3:48:12 - Slam down recovery drink while taking hot shower. Enjoy returned sensation to extremities.
3:56:00 - Dress the fuck up -- grandma's going to be there after all.
4:04:38 - Drive back across town, green lights the whole way!
4:13:22 - Return to parents house with roughly 4 minutes to spare before we were instruected to sit down and begin feasting.
4:15:57 - Feast. Food never tasted so good.

Saturday, November 17, 2007

Screw that mountain bike -- it's time to train!

Call me crazy. Call me sick. Call me whatever you want, but I really want to train right now. I don't care about the rain, I don't care about the cold, I don't even care about how few hours of daylight there are* -- the 2008 season is calling my name, and I am strangely compelled to follow that call. I am the homing pigeon. I am the humpback whale. I am the every animal that ever knew exactly where it was going without knowing why. Screw that mountain bike -- it's time to train!

*just a side note, I just looked outside and it's friggin' snowing. For the first time this year. I still feel the same way.

Avoid the calamari

Oh, calamari
I mistrusted you at first
And mistrust you still...

Deep-fried rubber bands
Chunked mayonnaise dipping sauce
Token lemon wedge

I was so hungry
But my blast-furnace stomach
Vetoed those suckers

If only I'd puked
When I felt like puking, oh
If only I'd puked

Instead I waited
Green, shivering, fetal ball
Calamari's curse

Tuesday, November 6, 2007

For all you Rube-Goldberg fans...

I'm so glad someone did this. I think they're from The Netherlands. GO NETHERLANDS!!!

The pre-testing jitters...

So I'm going out to Seattle this weekend to meet with my coach Todd Herriott, and I am dreading it. I'll be paying a visit to Todd's place of work called Herriott Sports Performance (HSP for short), where not surprisingly Todd is the head honcho. While I'm there I'll be getting a slew of physiological tests to better determine how to craft my training plan, and I'll have Todd adjust my aerodynamic position on my TT bike, but most importantly, I'm going there to have Todd give me the "straight talk". Todd is a ball-buster, no way around it. He's a good coach for me, because he doesn't dandy up what he says with a bunch of supportive, positive, everybody-can-be-a-winner fanciness. No, he'll be brutally honest. He's been around and seen it all long enough to know that a guy like me - a talented athlete, but not a complete and total mutant - needs to work REALLY REALLY hard in order to be successful, especially when I'm competing mostly against other talented athletes (and the occasional total mutant), almost all of whom also work REALLY REALLY hard. He's going to get me up on those machines, and poke my finger with a needle, and make me pedal until I want to puke, and then look at the data and say something like "Sam, you're a big unit. Your [insert physiological statistic] is good, and if you do what I tell you to do it will get better. If you don't get better, you'll never be able to bark with the big boys, so do what I tell you, ok."

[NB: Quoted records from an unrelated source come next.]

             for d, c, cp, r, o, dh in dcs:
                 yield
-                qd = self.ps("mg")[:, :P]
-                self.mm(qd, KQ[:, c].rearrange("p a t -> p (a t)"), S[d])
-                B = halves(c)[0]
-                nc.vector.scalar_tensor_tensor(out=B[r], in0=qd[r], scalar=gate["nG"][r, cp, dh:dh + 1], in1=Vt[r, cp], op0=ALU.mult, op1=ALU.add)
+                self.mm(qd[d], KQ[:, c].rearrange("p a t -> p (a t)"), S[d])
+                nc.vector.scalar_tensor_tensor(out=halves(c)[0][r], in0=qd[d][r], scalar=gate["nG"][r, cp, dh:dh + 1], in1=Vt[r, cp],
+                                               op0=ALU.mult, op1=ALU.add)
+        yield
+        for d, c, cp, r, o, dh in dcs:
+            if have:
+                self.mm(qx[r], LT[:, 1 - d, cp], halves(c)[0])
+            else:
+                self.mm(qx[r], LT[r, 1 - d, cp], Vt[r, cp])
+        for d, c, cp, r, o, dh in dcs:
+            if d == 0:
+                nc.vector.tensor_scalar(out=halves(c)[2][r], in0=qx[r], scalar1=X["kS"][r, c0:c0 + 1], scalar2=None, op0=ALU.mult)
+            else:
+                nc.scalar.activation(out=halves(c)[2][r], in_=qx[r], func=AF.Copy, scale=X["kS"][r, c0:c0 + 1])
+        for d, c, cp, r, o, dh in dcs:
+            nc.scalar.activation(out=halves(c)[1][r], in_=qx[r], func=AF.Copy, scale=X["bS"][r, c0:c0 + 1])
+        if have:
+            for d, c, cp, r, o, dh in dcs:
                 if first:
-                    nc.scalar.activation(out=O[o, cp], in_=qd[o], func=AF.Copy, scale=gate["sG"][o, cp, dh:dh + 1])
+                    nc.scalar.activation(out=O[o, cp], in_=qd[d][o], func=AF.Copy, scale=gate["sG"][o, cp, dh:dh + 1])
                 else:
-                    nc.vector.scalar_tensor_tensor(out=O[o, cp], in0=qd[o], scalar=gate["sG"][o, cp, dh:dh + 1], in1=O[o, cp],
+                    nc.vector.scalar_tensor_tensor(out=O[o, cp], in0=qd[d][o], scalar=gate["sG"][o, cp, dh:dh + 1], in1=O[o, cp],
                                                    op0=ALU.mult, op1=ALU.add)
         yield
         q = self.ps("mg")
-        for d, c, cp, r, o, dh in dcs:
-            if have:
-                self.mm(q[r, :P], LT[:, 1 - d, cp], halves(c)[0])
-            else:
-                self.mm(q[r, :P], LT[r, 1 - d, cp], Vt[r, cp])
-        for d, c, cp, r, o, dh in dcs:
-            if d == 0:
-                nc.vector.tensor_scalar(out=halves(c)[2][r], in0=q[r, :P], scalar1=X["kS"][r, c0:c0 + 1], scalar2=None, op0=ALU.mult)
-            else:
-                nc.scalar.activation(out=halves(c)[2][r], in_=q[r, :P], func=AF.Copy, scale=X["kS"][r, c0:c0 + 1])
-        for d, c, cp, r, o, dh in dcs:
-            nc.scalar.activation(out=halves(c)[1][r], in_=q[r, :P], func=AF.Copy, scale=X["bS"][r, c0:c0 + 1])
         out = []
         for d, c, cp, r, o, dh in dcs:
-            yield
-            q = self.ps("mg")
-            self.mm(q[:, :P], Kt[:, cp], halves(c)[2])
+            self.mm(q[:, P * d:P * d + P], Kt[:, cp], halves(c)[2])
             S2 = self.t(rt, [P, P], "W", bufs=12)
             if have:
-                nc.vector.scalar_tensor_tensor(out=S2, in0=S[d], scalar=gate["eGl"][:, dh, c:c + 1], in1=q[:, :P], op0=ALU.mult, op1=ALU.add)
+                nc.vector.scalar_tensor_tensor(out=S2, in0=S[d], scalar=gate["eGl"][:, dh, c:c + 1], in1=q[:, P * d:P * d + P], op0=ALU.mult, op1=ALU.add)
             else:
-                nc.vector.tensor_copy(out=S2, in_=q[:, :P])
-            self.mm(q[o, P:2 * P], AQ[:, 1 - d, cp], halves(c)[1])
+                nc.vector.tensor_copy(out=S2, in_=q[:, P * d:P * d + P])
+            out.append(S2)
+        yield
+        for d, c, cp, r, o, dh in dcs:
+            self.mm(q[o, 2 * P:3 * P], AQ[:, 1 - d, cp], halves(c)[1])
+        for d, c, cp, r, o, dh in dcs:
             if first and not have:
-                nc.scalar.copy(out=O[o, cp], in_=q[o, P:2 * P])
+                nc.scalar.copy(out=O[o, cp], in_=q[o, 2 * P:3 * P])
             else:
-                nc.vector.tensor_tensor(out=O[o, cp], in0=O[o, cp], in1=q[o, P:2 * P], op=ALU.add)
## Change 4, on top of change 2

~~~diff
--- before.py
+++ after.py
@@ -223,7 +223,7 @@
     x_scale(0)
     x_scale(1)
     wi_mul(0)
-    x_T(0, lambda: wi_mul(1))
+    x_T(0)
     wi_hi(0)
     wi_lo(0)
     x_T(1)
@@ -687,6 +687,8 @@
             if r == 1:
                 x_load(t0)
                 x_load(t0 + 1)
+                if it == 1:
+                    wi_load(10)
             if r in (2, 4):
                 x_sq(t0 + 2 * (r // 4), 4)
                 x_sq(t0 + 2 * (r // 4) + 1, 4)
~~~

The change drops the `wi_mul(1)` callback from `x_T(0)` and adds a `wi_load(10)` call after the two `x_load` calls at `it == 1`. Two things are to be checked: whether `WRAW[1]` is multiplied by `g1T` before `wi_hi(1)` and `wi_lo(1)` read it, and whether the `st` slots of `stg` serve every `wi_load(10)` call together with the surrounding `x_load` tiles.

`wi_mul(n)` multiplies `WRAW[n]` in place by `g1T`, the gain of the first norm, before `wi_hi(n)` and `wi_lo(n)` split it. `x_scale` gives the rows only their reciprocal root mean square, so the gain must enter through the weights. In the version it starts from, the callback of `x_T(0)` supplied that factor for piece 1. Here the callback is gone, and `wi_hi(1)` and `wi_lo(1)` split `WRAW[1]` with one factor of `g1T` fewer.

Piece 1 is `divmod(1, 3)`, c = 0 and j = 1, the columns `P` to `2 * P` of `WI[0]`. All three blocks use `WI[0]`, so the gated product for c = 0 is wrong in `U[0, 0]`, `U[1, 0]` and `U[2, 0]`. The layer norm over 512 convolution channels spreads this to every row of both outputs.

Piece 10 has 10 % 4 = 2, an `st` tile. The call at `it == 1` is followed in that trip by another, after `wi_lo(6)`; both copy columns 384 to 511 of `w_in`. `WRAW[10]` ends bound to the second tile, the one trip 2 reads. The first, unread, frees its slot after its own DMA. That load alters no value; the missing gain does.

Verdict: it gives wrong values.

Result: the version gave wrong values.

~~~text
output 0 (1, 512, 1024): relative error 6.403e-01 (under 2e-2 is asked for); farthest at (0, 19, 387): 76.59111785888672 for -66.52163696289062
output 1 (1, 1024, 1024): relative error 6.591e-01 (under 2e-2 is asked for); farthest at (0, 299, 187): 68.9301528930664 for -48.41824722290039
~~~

"Do I have to stop drinking lots of beer and eating lots of ice cream," I'll ask.

"Only if you want to get faster," he'll say.

This is why I'm dreading it.

Friday, November 2, 2007

Lord help me.....

O my God! Source of all mercy! I acknowledge Your sovereign power. While recalling the wasted years that are past, I believe that You, Lord, can in an instant turn this loss to gain. Miserable as I am, yet I firmly believe that You can do all things. Please restore to me the time lost, giving me Your grace.

Lord, I need a mountain bike. I know, oh Great Forgiver, that it's been far too long since the my heart has pined for endless miles of singletrack, but the tide has turned, and again I wish for nothing more than wide knobby tires, and finely-tuned suspension. Give me this mountain bike, and shine through me and be so in me, that every soul I come in contact with may feel Your Presence as I blow past them both uphill and down.